Merkel wurde zwar gerupft, ging aber mit einem entspannten Gesicht Richtung Kanzleramt. Ob sie erreicht hatte, was sie wollte?

Na – so schlimm wollte sie es sicher nicht! Aber eines haben wir alle nicht bemerkt: Sie sitzt wieder im Kanzleramt, empfängt Gäste, regiert mit Intrigen und unfehlbarem Machtinstinkt und trotz aller Anwürfe weiter!

Sie hat zwar Promoviert, kann aber nicht mal die simpelsten Rechenopertationen was eine mögliche Energiewende anbelangt durchdringen noch, das ein nicht evaluierter PCR – Test nicht zur Vernichtung von Wirtschaft, Kultur herangezogen werden darf!

Das man nicht zur gleichen Zeit aus Atomenergie und aus der Kohle aussteigen kann. Und das, weil man das mit einfachen Grundrechenopertationen feststellen kann!

Ich mag gar nicht alle unglaublichen Taten aufzählen – Nur ein paar zum verdeutlichen :

ESM, Dieselverbote, Grenzwerte, Elektromobilität, TargetII Salden, Zensurgesetzte, oder als sie ihre Freundin, welche gar nicht nicht zur Wahl stand in Brüssel platziert hat! (Und diese sofort mit dem verplempern von Milliarden begonnen hat) Ausschaltung des Parlaments, Aussetzung der wesentlichsten Grundrechte- nach belieben der Regierung. Effektive Beeinflussung der Massen durch Kontrolle der MSM.

Der Schaden: Schwer zu beziffern – aber unermesslich in der Höhe.

Ich hörte von zwei Milliarden € pro Tag ihrer Regierungszeit. Diese Zahl kommt der Realität recht nahe. Mit solchen Beträgen zwingt man jedes Land in die Knie, vor allen Dingen wenn Günstlinge, Berufsjubler und Parteisoldaten jegliche Opposition eingestellt haben. (So sie denn je eine wahren.)

Viele sahen diese Frau als Puttchen von schlichtem Gemüt, die nicht mehr viel anrichten kann. Hier denke ich liegt ein entscheidender Trugschluss:

Die Frau ist nicht dumm – mit dem Puttchen- Immage spielt sie sehr geschickt und zieht ihren Widersachern die Hose im gehen aus, ohne das diese es merken!

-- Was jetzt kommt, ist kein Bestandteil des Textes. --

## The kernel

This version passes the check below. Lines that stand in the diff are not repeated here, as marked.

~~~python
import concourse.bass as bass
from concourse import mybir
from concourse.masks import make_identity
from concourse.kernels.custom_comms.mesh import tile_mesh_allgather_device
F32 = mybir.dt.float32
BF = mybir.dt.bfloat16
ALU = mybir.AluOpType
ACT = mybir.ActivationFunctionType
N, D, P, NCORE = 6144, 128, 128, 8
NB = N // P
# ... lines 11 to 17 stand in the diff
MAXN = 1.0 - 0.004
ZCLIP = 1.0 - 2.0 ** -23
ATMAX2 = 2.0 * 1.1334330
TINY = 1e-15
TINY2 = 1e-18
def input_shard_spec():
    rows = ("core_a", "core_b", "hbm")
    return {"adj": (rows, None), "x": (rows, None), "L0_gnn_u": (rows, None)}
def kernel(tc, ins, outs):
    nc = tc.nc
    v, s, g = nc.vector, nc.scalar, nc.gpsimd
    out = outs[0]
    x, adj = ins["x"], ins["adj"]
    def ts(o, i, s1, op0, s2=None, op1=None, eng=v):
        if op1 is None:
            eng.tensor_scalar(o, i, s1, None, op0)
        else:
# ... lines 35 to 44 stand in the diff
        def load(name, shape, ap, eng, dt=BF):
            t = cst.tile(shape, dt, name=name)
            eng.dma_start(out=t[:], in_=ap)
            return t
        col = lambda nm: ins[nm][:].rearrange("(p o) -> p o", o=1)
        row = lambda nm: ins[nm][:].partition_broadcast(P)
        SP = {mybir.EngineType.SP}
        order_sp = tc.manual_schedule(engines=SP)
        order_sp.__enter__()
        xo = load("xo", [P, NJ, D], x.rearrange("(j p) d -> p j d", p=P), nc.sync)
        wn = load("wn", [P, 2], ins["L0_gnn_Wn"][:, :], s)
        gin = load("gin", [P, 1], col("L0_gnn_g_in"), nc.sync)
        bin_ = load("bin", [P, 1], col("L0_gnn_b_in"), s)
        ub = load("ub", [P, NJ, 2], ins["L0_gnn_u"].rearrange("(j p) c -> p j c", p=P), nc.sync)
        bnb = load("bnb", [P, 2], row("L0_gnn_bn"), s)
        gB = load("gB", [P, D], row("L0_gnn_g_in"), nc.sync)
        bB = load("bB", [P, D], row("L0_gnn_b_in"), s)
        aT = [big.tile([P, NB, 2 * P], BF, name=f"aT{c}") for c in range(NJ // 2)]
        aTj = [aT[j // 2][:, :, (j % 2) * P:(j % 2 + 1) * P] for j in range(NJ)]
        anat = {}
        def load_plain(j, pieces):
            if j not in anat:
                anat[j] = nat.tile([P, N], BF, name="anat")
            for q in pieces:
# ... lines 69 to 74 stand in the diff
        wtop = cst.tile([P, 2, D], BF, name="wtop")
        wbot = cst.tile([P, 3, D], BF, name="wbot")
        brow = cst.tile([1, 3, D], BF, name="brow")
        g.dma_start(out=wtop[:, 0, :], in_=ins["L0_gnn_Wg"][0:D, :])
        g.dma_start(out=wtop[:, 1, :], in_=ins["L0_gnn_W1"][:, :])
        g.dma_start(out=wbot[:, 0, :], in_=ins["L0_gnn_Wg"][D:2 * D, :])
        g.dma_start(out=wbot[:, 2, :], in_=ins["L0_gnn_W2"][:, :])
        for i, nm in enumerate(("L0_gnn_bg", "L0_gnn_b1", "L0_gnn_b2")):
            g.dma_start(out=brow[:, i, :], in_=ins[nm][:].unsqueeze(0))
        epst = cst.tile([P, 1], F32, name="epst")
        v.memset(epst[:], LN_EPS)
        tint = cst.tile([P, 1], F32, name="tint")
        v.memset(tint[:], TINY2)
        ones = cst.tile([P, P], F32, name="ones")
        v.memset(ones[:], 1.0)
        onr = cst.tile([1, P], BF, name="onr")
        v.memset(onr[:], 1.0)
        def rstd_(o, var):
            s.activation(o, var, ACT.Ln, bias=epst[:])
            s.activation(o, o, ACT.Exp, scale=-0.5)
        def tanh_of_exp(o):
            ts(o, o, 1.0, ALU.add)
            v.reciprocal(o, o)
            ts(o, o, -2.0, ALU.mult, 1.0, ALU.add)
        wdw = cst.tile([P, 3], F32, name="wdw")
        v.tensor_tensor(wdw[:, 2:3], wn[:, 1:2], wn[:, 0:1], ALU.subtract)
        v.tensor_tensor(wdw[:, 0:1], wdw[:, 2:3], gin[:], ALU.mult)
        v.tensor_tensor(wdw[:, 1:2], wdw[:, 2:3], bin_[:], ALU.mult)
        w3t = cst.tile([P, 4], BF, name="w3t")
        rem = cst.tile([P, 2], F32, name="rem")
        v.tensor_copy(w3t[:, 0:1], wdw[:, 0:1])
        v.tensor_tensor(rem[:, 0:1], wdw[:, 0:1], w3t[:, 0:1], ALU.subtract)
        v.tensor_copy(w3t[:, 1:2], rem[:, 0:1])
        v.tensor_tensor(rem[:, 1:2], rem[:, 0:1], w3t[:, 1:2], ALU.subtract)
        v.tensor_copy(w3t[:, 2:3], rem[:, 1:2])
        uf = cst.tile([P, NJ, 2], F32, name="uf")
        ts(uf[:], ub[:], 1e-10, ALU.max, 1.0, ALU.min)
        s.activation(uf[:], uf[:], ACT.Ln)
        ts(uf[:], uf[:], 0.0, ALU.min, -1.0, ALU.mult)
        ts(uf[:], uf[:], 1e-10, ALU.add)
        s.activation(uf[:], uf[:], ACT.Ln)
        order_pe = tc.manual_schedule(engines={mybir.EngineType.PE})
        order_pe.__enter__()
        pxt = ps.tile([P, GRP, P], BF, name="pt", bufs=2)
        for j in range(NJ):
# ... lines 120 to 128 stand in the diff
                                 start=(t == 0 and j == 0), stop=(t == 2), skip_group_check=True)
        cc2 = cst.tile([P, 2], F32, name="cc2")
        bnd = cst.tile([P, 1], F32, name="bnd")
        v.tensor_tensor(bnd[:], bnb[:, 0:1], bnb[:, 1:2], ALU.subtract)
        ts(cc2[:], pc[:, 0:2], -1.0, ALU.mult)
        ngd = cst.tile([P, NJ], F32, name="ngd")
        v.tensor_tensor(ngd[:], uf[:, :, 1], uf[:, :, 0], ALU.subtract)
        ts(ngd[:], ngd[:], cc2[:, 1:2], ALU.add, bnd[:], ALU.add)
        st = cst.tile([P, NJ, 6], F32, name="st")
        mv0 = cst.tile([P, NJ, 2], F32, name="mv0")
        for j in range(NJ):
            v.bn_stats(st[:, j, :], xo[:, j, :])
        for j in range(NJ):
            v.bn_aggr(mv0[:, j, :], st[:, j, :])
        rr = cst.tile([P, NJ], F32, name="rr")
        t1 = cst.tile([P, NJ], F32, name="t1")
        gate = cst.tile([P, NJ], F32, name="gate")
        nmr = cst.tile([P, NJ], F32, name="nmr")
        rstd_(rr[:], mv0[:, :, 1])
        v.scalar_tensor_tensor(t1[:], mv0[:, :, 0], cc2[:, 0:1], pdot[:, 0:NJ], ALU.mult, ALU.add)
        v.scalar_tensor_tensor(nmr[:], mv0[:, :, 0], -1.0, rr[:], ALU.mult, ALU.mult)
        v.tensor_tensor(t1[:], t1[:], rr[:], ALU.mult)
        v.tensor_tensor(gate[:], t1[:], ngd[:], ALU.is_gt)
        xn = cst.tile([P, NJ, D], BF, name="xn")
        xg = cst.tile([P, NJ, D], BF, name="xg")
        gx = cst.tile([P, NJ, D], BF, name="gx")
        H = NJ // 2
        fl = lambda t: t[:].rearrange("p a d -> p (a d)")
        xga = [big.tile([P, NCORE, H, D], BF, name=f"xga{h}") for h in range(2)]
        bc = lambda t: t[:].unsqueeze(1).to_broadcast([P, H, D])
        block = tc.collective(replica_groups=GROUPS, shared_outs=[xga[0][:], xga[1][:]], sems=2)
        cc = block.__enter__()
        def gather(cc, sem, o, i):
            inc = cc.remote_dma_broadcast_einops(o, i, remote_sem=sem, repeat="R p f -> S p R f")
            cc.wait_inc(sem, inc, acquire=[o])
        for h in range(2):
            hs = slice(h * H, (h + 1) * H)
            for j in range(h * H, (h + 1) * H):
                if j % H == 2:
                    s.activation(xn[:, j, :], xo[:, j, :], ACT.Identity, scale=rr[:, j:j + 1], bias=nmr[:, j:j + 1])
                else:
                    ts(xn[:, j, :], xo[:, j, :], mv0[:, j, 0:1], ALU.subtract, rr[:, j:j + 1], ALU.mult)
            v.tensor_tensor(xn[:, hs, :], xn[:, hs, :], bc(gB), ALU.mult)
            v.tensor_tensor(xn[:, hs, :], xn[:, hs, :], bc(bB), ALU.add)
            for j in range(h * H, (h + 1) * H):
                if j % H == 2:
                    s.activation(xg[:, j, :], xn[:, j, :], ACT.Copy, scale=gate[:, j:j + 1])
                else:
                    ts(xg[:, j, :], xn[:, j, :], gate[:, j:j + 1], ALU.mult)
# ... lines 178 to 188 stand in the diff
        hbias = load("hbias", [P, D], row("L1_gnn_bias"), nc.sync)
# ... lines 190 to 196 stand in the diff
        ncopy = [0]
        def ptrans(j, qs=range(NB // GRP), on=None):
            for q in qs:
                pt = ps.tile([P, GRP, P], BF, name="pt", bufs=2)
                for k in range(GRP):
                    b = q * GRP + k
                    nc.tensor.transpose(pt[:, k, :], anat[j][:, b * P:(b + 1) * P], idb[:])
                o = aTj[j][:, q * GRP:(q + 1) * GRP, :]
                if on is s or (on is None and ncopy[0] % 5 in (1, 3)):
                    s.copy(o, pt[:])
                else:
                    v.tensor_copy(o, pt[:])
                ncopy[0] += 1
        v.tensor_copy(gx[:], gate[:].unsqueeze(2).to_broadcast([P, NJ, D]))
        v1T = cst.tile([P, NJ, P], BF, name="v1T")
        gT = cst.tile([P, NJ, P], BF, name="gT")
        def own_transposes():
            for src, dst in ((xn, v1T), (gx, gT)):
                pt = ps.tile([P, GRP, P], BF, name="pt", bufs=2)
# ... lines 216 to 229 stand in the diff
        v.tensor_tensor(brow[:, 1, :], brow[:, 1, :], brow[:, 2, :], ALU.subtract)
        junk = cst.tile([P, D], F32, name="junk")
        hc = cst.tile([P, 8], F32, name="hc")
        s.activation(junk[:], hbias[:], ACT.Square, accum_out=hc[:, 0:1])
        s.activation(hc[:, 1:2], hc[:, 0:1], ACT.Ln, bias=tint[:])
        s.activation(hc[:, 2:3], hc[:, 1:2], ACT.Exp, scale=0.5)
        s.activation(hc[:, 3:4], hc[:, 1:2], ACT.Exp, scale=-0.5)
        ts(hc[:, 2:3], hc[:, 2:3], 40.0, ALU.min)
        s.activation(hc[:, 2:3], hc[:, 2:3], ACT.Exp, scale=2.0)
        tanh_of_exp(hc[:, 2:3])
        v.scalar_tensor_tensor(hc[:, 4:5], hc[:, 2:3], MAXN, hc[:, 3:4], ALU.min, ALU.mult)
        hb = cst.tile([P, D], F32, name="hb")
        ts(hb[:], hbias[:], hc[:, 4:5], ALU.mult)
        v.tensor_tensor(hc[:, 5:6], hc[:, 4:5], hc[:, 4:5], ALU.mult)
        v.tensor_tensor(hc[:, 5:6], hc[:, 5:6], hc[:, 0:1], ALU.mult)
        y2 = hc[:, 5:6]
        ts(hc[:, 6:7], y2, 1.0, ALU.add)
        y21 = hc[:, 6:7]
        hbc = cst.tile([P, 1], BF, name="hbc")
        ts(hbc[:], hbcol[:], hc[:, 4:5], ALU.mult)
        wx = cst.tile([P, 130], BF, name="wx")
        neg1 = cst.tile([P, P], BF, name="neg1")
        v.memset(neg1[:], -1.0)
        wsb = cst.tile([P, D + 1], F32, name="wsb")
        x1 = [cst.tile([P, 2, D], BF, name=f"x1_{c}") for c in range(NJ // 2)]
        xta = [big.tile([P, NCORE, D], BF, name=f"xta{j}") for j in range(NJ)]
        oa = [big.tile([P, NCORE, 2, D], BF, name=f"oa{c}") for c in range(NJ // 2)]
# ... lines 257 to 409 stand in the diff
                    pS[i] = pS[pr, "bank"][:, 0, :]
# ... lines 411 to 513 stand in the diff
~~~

Wie gnadenlos sie mit Unliebsamen umzugehen vermag konnte man recht gut beim Mord auf offener Bühne an Herrn Röttgen sehen, oder zum Beispiel bei der Rücksetzung des Ergebnisses der freien Wahlen in Thüringen, welche sie nach ihrer Rückkehr aus Africa auch umgehend „korrigierte“. So konnte (musste) auch Friedrich Merz zu Kenntnis nehmen, das sie ihn als Fraktionsvorsitzenden ganz einfach eliminiert hat. Und jetzt – bei der eigentlich anstehenden Neuwahl des Parteivorsitzenden wurde er wieder ausgebremst – wer da wohl an den Fäden gezogen hat? (To be continued)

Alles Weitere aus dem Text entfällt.